Travel Etiquette

Travel Etiquette for Single Travelers

Social manners and travel etiquette are something to always keep in mind. When traveling as part of a singles group vacation, it’s especially important to follow the good advice of Emily Post, America’s grand dame of social etiquette, who once said that “Good manners reflect something from inside — an innate sense of consideration for others and respect for self.”

At Singles Travel Service, we begin our trips with a group orientation where we like to review the basics of appropriate travel etiquette for our brand of adventure. While our travelers almost always have the best manners, we know that reminders can be helpful, and it makes us feel good to know that we have covered the basics before we say bon voyage. We have found that this makes our guests comfortable, too, knowing that everyone is on the same page.

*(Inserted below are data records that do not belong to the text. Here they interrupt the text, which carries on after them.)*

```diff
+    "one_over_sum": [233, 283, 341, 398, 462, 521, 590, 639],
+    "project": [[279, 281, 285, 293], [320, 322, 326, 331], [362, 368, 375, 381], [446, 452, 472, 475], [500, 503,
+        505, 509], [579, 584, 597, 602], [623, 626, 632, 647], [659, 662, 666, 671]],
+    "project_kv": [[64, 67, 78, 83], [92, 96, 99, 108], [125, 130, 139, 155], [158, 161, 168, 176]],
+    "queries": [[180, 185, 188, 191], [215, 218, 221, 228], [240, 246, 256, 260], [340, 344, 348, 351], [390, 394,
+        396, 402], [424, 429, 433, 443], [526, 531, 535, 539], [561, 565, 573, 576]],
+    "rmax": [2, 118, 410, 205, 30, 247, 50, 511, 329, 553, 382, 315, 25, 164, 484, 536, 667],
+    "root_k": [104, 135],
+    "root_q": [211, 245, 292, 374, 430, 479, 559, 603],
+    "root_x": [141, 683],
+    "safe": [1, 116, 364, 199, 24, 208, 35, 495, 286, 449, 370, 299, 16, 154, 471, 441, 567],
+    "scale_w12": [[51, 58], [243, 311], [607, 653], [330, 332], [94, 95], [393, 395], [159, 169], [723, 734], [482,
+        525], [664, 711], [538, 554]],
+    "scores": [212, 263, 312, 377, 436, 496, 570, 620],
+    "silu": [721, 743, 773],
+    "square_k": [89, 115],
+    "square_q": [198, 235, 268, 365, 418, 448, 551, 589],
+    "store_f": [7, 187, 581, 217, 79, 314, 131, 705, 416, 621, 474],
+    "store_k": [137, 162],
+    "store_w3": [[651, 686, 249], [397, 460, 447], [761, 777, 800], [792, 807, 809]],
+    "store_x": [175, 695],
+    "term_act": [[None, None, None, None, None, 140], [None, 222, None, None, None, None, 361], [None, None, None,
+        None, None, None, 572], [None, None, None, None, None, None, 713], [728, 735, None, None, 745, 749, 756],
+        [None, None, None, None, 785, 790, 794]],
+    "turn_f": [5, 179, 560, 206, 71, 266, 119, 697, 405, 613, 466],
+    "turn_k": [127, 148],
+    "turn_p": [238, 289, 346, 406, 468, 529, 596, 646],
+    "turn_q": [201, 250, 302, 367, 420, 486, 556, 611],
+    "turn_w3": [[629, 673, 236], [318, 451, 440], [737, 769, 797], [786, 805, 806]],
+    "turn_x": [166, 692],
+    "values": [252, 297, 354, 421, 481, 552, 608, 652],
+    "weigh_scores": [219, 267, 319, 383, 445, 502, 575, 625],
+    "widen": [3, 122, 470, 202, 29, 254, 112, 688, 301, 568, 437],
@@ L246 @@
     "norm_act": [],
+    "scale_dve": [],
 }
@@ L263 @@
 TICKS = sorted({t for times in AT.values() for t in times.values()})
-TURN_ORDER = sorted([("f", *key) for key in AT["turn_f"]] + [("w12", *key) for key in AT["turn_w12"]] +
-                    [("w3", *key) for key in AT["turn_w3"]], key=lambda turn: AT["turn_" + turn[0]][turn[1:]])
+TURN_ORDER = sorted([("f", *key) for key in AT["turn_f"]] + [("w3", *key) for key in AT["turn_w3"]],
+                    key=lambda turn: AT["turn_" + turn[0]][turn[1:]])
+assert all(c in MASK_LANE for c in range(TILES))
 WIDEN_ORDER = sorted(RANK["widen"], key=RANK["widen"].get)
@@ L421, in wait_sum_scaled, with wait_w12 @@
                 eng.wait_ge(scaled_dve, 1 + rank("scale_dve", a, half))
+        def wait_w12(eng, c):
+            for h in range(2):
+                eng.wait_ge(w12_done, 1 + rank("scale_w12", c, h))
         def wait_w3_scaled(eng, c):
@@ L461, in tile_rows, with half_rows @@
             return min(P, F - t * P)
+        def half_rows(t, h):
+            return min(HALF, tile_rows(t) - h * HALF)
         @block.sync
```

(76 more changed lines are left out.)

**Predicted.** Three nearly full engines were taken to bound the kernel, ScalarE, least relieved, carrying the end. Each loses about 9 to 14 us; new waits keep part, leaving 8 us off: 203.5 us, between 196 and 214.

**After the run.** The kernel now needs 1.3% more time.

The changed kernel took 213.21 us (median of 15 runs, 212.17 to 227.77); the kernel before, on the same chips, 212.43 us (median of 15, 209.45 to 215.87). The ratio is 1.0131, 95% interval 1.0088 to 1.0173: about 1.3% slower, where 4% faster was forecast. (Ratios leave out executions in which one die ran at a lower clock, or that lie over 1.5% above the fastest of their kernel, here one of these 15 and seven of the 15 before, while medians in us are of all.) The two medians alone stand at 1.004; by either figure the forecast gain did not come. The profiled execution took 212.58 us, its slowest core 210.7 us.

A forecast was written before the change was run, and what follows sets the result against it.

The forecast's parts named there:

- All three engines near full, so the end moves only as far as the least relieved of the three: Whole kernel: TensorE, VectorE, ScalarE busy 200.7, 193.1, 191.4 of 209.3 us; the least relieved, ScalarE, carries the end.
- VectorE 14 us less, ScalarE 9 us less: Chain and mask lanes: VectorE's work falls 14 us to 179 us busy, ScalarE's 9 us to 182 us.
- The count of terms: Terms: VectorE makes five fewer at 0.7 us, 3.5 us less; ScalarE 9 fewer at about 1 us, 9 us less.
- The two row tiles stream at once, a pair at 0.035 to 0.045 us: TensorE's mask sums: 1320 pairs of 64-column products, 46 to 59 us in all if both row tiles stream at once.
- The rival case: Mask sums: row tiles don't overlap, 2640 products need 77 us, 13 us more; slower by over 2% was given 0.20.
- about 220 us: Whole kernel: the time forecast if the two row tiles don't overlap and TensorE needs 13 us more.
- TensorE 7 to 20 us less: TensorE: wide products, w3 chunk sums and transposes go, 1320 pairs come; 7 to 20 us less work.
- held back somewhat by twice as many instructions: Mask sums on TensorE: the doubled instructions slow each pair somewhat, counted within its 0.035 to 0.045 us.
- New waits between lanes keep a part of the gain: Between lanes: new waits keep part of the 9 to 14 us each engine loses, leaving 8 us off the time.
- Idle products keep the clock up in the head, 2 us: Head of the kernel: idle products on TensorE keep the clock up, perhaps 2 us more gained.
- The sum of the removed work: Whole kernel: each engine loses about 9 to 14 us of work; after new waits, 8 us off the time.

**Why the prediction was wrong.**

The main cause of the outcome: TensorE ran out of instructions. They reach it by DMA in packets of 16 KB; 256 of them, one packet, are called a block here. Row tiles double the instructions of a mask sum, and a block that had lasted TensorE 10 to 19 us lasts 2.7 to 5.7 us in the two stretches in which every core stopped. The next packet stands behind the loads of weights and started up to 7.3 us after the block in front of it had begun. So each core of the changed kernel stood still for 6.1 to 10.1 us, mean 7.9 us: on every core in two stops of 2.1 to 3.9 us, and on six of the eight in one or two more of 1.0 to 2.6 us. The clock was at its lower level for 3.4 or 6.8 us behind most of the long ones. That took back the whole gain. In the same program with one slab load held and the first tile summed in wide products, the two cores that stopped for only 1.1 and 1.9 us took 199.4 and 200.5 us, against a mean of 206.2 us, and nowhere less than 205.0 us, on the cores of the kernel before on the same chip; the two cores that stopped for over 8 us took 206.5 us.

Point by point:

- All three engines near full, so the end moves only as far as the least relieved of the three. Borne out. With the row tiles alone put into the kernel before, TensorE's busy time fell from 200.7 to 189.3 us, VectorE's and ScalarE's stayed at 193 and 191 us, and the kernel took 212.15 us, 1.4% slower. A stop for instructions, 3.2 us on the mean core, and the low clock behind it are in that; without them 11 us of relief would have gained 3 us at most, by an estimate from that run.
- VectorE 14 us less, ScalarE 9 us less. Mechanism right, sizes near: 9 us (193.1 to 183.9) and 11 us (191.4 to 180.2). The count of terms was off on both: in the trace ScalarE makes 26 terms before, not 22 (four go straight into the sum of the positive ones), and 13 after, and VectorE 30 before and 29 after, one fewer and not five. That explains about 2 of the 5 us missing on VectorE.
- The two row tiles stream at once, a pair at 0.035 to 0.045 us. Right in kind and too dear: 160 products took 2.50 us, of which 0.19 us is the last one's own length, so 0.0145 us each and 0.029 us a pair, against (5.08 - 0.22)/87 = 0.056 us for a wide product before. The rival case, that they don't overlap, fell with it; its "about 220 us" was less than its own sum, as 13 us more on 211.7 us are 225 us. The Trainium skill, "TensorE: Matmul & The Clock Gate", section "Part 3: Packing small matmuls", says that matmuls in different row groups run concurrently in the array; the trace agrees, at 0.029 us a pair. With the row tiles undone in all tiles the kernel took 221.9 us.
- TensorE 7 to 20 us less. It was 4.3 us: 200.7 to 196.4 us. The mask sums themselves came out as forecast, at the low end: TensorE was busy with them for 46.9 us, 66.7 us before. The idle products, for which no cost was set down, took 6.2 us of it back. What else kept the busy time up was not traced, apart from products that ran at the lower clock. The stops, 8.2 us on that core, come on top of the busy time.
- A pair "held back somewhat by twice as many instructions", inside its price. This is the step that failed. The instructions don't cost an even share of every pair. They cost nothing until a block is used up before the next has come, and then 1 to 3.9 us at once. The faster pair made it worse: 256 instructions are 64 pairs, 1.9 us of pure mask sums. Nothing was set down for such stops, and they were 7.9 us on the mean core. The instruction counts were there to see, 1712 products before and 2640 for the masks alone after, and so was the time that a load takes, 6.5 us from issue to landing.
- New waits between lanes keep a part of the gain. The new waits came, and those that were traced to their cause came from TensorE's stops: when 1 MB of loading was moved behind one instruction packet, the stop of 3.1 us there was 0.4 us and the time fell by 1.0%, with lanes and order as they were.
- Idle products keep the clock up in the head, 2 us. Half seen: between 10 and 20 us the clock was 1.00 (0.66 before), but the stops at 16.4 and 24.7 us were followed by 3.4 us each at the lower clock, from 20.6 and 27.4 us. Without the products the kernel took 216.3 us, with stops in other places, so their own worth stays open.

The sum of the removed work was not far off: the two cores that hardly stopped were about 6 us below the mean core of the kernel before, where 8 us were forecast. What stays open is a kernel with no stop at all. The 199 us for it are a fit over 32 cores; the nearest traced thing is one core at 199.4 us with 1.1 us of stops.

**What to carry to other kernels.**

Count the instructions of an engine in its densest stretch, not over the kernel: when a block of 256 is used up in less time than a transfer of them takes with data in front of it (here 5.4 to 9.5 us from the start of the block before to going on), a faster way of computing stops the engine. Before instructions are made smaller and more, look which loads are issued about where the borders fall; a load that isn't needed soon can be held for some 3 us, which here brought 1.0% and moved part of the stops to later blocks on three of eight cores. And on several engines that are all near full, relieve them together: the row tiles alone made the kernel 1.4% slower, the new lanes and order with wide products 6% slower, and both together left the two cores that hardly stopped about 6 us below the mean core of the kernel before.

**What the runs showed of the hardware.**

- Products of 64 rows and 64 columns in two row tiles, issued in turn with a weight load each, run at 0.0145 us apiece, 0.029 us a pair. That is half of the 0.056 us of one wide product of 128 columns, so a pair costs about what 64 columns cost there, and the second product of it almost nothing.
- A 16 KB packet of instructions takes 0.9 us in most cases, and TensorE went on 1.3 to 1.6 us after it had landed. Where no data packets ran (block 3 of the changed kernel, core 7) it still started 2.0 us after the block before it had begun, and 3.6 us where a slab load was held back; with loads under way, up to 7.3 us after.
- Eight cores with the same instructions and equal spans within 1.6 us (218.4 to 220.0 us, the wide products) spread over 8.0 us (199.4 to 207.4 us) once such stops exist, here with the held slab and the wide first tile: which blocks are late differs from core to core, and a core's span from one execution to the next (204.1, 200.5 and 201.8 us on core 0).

With that in mind, here is some helpful travel etiquette advice for anyone embarking on a singles travel vacation:

  1. Pack light. Not only do you not want to lug around more than you need, but, and this is especially true if you are sharing a room, you also don’t want to take up all the closet, dresser, and counter space with too many things.
  2. Respect your roommate. Some travelers opt for a shared room, while others end up with one if it’s the only available choice. Either way, think about common courtesy stuff. If your roommate is sleeping in the room when you get back to it, keep the room lights low, dim the brightness on your phone or tablet, and be sure to wear headphones if listening to music or watching a movie. When getting ready for the day, work out a shower schedule — and keep the bathroom neat.
  3. Be on time. Always arrive on time for planned events and departures. The group should not have to wait on one person, causing travel delays and missed opportunities for everyone.
  4. Split the check. You know this from going out to dinner with friends and colleagues. No one wants to get into a nickel-and-dime discussion about who had the salmon and who had the steak. Some restaurants, especially in tourist destinations, are pros at offering separate checks. But when that’s not an option, ask your server to split the bill evenly. If you’ve had alcohol and others haven’t, ask add extra to your tab – or offer to pay the tip. And always be sure that everyone stays at the table until the bill is settled.
  5. Mind your alcohol intake. While it can be easy to get carried away when off the clock and in a new and interesting location, it is best to keep in mind that you are not with friends or family, and no one on a trip like this is prepared to take care of – or frankly put up with – an intoxicated guest.
  6. Keep the conversation light. You know what they say about politics and religion. (Avoid.)
  7. Stay positive. Everyone is on the trip to have a good time. There are always hiccups and glitches in travel, and some things might not quite meet your expectations. Always feel free to discuss concerns with your tour host, but try to not complain to your fellow travelers.
  8. And finally…. Many people opt for a singles group vacation because they want to take an adventure on their own with the security of a group. Others embark on one hoping to meet someone special – either for the long term or perhaps for just a spring fling. If meeting someone on a trip is one of your goals, and it doesn’t happen, try not to let it ruin your trip. Just enjoy the vacation. If you meet someone in the group, have a great time together. And if you meet someone outside of the group, keep your time together separate from the planned tour activities. Enjoy your new friend, but break away and do you own things. Group vacations include mostly paid, hosted events, and these activities cannot accommodate additional guests.